Pearl Harbor received negative reviews. Owen Gleiberman of Entertainment Weekly praised "the avid eyed, ruby lipped Kate Beckinsale, the rare actress whose intelligence gives her a sensual bloom; she's like Parker Posey without irony." A. O. Scott of The New York Times noted that "Mr. Affleck and Ms. Beckinsale do what they can with their lines, and glow with the satiny shine of real movie stars." However, Mike Clark of USA Today felt that the "usually appealing Kate Beckinsale" is "inexplicably submerged – like her hospital colleagues – under heaps of tarty makeup that even actresses of the era didn't wear." The film was a commercial success, grossing $449 million worldwide.
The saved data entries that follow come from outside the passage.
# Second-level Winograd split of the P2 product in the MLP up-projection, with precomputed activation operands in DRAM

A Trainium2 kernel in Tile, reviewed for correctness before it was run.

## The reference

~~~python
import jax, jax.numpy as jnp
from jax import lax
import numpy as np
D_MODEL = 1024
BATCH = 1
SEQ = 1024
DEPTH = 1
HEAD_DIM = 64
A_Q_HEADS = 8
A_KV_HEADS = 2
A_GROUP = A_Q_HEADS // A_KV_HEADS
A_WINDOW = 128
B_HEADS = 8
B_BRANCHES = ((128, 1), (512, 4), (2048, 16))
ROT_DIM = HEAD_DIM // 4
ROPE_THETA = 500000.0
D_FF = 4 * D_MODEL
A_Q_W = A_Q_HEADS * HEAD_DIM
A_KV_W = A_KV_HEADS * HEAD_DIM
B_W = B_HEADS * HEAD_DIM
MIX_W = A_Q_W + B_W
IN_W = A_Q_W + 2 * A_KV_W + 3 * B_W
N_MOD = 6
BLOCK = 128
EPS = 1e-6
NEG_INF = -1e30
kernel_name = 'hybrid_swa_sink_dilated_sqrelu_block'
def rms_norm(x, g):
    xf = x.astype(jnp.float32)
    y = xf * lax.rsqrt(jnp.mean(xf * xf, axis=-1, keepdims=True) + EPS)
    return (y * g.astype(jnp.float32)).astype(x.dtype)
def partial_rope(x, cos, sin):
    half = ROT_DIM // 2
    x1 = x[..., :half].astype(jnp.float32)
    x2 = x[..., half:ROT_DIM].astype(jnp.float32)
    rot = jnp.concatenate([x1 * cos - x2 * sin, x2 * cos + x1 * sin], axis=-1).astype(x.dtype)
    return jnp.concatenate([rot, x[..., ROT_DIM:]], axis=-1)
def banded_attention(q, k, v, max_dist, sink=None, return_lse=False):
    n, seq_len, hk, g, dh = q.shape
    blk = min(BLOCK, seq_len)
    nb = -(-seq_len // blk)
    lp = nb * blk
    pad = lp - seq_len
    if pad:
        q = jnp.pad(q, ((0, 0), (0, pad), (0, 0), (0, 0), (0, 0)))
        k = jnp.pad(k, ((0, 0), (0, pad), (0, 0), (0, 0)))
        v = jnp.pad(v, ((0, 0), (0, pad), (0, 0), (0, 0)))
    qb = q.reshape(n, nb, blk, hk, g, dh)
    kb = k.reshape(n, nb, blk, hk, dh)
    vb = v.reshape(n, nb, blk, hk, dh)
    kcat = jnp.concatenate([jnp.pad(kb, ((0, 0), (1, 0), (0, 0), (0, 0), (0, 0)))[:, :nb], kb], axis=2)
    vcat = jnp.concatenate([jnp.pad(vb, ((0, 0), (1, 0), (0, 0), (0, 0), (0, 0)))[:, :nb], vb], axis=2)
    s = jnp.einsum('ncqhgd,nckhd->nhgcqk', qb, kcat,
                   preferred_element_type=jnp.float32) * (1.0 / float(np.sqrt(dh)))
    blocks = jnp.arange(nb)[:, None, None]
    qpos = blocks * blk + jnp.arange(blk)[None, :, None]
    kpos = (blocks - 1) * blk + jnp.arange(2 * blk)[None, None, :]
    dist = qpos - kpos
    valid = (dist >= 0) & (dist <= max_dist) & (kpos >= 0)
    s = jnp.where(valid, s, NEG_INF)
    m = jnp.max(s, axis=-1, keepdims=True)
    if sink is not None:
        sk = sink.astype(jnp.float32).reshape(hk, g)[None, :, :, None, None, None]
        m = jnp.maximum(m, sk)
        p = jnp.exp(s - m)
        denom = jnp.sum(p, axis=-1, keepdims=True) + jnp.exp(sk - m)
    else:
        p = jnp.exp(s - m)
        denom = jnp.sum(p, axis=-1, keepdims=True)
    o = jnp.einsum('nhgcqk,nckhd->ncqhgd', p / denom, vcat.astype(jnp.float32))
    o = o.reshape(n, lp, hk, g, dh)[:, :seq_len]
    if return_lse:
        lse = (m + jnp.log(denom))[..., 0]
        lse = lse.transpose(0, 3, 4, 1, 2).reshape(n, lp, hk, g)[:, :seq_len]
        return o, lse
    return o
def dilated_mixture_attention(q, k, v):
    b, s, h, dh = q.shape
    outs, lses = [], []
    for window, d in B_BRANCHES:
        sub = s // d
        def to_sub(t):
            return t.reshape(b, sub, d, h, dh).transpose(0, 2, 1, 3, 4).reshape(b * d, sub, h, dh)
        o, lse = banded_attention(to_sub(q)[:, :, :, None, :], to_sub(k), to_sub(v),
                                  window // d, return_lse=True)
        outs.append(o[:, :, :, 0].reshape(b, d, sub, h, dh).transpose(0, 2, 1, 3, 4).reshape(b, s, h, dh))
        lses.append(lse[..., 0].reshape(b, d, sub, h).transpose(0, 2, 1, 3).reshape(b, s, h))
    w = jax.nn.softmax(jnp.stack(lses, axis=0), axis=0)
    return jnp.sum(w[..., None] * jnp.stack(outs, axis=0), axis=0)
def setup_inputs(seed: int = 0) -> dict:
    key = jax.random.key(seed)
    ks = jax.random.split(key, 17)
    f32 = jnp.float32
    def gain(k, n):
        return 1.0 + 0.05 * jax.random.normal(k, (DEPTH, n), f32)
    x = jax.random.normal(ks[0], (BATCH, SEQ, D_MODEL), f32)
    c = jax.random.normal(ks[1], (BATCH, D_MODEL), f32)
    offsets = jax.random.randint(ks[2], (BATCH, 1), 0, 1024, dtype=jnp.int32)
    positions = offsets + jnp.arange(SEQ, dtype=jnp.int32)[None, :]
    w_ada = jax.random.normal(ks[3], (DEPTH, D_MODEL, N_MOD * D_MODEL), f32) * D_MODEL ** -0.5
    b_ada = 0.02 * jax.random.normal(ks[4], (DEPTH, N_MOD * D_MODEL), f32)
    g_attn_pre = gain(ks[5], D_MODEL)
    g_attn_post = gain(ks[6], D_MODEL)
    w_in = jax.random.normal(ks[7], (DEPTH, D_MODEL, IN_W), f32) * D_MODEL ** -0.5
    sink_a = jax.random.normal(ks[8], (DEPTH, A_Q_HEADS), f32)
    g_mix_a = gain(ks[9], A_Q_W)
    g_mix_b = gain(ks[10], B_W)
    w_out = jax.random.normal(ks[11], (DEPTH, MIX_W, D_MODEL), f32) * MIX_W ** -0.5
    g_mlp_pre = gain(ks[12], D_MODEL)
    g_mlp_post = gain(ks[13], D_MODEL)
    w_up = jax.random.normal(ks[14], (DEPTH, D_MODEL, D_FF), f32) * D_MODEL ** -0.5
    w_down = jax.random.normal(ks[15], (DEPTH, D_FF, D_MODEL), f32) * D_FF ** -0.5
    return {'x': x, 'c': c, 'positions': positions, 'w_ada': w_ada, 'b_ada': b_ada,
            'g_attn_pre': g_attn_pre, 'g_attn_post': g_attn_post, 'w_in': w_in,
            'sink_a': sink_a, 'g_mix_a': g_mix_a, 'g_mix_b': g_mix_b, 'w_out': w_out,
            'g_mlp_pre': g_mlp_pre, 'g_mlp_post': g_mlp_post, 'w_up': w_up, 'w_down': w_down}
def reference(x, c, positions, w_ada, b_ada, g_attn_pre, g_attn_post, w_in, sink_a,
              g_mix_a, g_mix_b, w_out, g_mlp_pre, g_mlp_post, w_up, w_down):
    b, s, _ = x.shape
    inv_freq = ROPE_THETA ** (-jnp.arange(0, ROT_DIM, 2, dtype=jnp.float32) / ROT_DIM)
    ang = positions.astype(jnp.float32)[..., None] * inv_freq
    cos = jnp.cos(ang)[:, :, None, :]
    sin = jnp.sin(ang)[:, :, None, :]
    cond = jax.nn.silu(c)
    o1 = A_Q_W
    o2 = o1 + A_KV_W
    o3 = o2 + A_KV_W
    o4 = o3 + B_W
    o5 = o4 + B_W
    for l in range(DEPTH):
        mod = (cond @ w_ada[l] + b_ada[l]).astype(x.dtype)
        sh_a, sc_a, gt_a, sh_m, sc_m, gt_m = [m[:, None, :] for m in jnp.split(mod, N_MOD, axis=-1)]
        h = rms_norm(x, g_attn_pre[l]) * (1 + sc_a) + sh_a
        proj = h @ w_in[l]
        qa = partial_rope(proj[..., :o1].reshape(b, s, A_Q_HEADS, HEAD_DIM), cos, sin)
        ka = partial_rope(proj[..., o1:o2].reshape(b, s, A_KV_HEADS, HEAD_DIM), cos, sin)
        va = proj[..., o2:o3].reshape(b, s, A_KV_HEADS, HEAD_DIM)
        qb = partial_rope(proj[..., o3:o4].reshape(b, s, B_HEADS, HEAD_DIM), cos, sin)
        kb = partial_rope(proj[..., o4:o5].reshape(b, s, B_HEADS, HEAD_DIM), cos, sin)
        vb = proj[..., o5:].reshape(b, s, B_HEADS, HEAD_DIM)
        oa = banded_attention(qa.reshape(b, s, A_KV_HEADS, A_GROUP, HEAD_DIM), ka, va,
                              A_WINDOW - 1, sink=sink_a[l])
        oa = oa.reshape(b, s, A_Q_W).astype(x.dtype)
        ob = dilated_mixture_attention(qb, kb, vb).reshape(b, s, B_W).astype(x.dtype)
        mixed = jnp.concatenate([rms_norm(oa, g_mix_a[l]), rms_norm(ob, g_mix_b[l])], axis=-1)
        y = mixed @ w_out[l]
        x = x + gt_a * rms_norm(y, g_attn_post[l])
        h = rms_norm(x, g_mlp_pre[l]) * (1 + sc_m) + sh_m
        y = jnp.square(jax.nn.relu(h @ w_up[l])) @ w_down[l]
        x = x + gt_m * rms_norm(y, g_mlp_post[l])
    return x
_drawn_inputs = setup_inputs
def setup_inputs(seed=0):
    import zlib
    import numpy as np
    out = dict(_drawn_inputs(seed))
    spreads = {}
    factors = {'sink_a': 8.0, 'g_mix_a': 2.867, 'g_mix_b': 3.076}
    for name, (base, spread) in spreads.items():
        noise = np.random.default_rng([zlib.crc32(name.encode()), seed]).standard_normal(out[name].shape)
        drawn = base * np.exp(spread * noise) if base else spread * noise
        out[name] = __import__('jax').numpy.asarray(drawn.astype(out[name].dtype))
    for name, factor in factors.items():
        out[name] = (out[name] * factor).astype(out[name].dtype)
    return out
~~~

Beckinsale's second film appearance of 2001 was in the romantic comedy Serendipity, as the love interest of John Cusack. It was filmed directly after Pearl Harbor and Beckinsale found it "a real relief to return to something slightly more familiar." Turan praised the "appealing and believable" leads, adding that Beckinsale "reinforces the strong impression she made in Cold Comfort Farm, The Golden Bowl, and The Last Days of Disco" after "recovering nicely" from her appearance in the much-maligned Pearl Harbor. Claudia Puig of USA Today felt that "Beckinsale's talents haven't been mined as effectively in any other film since Cold Comfort Farm." McCarthy found her "energetic and appealing." Elvis Mitchell of The New York Times described her as "luminous but determined." In an uncomplimentary review of the film, Roger Ebert described her as "a good actress, but not good enough to play this dumb." The film grossed over $77 million at the worldwide box office.
In 2002, Beckinsale starred in Lisa Cholodenko's Laurel Canyon, as a strait-laced academic who finds herself increasingly attracted to her free-spirited future mother-in-law. The independent film was another opportunity for Beckinsale to work with Christian Bale, her Prince of Jutland co‑star. She found their sex scene awkward because she knew Bale well: "If it was a stranger, it would have been easier." While Frances McDormand's performance as Bale's mother was widely praised, Beckinsale received negative reviews. Holden found the film "superbly acted, with the exception of Ms. Beckinsale, whose tense, colourless Alex conveys no inner life." Critic Lisa Schwarzbaum was unimpressed by the "tedious" characters and criticised "the fussy performances of Bale and Beckinsale" in particular. The film grossed over $4 million worldwide.